Reputation: 99596
I would like to do some text conversion, such as reading in from a text file:
CONTENTS
1. INTRODUCTION
1.1 The Linear Programming Problem 2
1.2 Examples of Linear Problems 7
and writing to another text file:
("CONTENTS" "#")
("1. INTRODUCTION" "#")
("1.1 The Linear Programming Problem 2" "#11")
("1.2 Examples of Linear Problems 7" "#16")
The current Python code I use for such conversion is:
infile = open(infilename)
outfile = open(outfilename, "w")
pat = re.compile('^(.+?(\d+)) *$',re.M)
def zaa(mat):
return '("%s" "#%s")' % (mat.group(1),str(int(mat.group(2))+9))

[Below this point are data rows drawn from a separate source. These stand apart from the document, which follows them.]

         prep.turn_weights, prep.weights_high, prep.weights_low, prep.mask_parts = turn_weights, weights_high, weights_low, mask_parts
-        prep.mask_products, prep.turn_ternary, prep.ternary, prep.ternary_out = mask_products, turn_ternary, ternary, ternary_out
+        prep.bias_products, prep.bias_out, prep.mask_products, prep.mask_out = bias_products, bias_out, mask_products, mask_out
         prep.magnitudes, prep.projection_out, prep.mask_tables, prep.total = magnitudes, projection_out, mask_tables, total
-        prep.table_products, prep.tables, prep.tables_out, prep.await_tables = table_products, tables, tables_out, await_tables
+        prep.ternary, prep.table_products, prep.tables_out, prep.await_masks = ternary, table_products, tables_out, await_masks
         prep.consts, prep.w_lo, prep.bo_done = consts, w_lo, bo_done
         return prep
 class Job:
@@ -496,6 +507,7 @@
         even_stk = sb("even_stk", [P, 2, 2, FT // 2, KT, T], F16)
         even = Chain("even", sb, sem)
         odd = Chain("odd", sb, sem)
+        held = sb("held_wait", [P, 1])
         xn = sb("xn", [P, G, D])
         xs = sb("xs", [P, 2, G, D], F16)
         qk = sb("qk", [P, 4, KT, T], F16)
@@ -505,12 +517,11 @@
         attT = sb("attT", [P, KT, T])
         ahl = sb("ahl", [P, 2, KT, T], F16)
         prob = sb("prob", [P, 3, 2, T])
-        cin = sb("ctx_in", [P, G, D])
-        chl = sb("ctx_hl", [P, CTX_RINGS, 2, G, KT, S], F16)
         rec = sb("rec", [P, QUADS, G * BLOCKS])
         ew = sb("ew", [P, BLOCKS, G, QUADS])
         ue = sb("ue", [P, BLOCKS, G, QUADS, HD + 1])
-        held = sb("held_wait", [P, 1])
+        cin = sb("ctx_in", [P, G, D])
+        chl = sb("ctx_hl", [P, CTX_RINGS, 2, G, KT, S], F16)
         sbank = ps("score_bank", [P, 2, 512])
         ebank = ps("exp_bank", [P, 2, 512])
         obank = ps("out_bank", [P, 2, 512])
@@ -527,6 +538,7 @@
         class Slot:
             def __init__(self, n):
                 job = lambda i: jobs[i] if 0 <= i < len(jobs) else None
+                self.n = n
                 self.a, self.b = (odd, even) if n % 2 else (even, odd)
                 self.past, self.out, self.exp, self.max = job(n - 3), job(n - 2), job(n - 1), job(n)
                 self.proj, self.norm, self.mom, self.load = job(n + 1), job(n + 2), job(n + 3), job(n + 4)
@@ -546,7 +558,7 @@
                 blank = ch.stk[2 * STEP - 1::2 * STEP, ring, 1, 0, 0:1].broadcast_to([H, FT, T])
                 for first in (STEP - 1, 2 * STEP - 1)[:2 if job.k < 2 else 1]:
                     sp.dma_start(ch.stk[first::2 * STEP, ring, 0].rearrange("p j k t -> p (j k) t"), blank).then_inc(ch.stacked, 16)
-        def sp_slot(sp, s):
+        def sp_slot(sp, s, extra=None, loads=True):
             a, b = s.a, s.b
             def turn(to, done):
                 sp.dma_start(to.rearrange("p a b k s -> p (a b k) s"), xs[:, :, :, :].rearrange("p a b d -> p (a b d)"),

outfile.write('(bookmarks \n')
for line in infile:
outfile.write(pat.sub(zaa,line))
outfile.write(')')
It will convert the original text to
CONTENTS
1. INTRODUCTION
("1.1 The Linear Programming Problem 2" "#11")
("1.2 Examples of Linear Problems 7" "#16")

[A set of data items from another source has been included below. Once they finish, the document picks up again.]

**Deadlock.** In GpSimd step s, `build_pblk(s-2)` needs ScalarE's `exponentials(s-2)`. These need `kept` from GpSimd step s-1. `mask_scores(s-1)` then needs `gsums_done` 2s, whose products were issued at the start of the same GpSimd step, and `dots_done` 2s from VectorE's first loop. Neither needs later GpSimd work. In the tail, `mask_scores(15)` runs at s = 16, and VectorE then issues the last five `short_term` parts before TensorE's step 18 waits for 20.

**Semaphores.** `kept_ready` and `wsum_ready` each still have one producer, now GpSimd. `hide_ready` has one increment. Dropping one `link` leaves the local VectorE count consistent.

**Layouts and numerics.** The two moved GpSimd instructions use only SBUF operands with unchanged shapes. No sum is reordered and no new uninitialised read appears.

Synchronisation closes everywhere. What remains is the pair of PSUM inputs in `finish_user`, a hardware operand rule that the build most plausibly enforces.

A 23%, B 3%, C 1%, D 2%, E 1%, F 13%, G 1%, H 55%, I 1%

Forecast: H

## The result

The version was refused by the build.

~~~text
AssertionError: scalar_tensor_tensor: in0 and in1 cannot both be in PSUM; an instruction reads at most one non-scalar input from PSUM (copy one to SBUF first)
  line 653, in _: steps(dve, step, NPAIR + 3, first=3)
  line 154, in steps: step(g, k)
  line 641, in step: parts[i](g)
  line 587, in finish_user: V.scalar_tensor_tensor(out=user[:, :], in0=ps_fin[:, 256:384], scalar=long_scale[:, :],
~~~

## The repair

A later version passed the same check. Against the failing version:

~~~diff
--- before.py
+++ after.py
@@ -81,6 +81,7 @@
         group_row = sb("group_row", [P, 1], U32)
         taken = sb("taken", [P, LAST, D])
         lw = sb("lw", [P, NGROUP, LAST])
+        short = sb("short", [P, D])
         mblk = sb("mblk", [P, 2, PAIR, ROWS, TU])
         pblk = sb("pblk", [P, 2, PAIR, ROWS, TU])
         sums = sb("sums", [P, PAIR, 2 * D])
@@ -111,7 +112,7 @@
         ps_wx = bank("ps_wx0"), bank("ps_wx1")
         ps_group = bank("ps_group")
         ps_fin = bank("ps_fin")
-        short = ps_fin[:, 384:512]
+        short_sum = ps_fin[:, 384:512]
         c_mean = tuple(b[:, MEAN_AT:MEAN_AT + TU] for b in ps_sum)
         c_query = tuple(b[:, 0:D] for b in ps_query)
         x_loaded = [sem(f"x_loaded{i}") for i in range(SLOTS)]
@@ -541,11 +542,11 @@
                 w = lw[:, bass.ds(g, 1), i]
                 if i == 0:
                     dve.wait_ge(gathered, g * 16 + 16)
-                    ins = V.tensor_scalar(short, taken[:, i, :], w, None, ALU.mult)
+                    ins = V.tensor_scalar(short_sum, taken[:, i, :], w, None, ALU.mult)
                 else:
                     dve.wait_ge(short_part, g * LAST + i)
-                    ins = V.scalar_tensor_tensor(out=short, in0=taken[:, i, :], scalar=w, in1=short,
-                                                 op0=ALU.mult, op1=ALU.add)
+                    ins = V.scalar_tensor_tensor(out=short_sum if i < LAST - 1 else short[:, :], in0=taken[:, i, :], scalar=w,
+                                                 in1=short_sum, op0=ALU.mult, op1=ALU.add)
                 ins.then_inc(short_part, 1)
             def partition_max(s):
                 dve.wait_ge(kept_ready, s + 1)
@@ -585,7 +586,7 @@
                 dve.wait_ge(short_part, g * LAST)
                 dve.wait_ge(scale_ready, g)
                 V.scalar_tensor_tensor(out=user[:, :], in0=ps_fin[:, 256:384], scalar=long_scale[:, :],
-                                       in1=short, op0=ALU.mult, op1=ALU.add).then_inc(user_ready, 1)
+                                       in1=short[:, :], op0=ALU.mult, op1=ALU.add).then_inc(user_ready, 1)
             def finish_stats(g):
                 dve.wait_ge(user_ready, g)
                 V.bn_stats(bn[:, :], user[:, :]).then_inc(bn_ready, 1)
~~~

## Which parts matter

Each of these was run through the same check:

The last two lines are correct, but the first two lines are not. So I was wondering how to accommodate the first two lines, by modifying the current code, or using some different code?
The code was not written by me, but
I would like to understand the usage
of re.sub()
here. As I found from
a Python website,
re.sub(regex, replacement, subject) performs a search-and-replace across subject, replacing all matches of regex in subject with replacement. The result is returned by the sub() function. The subject string you pass is not modified.

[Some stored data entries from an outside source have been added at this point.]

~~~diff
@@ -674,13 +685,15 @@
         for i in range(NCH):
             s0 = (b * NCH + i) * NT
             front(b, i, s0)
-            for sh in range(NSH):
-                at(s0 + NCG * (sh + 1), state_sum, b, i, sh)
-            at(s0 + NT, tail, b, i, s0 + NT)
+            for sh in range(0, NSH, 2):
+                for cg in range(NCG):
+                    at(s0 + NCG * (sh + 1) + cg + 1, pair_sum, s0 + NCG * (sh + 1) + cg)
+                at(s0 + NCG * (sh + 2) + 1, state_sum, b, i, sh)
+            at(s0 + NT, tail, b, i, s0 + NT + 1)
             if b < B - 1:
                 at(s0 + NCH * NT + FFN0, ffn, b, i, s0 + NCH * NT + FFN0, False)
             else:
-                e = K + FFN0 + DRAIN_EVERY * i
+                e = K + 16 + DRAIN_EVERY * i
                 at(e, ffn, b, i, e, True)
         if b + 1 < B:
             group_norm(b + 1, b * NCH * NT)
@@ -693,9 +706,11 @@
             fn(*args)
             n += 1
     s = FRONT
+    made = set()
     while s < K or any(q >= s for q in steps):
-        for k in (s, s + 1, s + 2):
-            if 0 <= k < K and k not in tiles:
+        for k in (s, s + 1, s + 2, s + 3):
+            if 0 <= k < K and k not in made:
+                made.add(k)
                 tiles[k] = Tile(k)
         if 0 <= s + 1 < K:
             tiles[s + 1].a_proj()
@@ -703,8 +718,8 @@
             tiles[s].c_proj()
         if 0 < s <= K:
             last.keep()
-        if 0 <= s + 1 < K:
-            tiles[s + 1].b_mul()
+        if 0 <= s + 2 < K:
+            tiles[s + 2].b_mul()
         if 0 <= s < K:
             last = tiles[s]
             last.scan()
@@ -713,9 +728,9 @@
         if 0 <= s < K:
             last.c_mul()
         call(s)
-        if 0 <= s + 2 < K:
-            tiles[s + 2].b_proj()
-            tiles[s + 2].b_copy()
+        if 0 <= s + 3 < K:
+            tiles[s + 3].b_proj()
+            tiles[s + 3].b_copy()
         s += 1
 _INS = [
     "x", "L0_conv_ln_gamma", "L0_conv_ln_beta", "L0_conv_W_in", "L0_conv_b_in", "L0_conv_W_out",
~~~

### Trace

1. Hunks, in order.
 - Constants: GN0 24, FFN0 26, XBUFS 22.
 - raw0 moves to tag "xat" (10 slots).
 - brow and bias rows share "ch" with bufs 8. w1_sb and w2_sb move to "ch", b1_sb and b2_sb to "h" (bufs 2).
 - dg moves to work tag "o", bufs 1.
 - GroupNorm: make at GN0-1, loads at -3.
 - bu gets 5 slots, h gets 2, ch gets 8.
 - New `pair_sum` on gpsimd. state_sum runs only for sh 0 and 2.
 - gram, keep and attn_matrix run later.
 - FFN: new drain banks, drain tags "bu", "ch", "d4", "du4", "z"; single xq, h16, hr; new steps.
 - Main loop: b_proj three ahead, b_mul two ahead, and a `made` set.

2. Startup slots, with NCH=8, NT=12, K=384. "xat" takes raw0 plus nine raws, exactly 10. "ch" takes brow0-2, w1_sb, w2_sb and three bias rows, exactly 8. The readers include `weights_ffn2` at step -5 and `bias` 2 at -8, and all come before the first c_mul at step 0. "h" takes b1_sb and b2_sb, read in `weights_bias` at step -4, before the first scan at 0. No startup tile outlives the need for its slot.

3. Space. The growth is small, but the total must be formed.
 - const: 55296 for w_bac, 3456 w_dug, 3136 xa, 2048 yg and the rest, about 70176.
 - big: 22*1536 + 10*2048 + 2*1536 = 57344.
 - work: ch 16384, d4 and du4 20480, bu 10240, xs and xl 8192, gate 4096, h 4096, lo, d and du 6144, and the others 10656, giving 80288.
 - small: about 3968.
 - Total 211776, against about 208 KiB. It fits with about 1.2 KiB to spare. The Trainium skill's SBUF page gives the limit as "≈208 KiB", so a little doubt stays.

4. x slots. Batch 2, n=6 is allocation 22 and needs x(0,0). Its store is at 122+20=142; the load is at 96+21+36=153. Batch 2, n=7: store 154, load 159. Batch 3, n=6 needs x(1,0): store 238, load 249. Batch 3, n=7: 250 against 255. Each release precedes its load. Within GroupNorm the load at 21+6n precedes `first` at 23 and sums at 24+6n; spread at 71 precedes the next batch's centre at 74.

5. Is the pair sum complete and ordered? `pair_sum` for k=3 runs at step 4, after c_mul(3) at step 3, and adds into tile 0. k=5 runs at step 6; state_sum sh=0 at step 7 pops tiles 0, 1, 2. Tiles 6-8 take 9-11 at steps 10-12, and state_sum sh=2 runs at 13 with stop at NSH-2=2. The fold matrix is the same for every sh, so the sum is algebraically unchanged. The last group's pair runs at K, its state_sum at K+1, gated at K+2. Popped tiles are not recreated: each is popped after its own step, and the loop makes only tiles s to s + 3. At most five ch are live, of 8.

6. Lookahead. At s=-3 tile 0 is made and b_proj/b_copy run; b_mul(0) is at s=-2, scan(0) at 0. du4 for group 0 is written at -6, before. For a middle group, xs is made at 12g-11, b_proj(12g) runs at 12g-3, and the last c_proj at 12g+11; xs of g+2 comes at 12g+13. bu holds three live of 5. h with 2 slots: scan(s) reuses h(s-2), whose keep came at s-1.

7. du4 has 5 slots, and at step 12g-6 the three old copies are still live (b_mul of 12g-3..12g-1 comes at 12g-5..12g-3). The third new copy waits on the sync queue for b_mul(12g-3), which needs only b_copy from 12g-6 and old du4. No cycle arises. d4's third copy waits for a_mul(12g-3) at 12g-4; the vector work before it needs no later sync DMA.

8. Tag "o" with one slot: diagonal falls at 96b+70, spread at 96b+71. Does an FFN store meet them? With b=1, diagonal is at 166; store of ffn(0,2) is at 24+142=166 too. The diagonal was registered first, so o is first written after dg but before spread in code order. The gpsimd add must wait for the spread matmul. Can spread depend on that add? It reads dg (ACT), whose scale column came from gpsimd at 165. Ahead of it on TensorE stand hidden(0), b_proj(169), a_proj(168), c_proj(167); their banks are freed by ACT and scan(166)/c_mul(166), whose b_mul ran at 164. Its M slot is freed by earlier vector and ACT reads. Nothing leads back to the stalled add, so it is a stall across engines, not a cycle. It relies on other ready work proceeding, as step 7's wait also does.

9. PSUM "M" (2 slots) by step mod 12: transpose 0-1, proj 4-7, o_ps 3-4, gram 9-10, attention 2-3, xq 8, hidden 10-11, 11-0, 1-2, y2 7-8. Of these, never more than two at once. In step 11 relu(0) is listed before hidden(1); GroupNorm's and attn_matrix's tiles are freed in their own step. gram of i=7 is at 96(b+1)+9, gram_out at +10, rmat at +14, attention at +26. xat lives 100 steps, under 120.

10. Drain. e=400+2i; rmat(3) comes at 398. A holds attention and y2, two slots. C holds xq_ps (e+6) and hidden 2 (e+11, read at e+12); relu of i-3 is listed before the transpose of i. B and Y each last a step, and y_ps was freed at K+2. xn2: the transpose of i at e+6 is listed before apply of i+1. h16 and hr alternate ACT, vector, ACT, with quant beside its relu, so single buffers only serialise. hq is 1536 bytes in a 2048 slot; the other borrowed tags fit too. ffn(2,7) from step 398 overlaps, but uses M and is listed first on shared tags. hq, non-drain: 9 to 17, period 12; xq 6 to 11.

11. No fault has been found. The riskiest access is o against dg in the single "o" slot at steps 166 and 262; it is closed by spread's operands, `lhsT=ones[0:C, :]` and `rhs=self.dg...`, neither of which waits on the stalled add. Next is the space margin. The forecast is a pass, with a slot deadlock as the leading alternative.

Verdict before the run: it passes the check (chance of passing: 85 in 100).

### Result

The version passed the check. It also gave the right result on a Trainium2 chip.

But in my code, its usage is `pat.sub(zaa,line)', which seems to me not consistent to the quoted description. So I was wondering how to understand the usage in my code?
Thanks!
Upvotes: 1
Views: 259
Reputation: 2265
With your regex you are searching for a line that ends with a number (and maybe trailing whitespace). You could make the number optional: ^(.+?(\d+)?) *$
and make sure your group 2 reference inside zaa
can handle an empty string.
def zaa(mat):
return '("%s" "#%s")' % (mat.group(1), (str(int(mat.group(2))+9) if mat.group(2) else "") )
With this, you should get "#" when mat.group(2)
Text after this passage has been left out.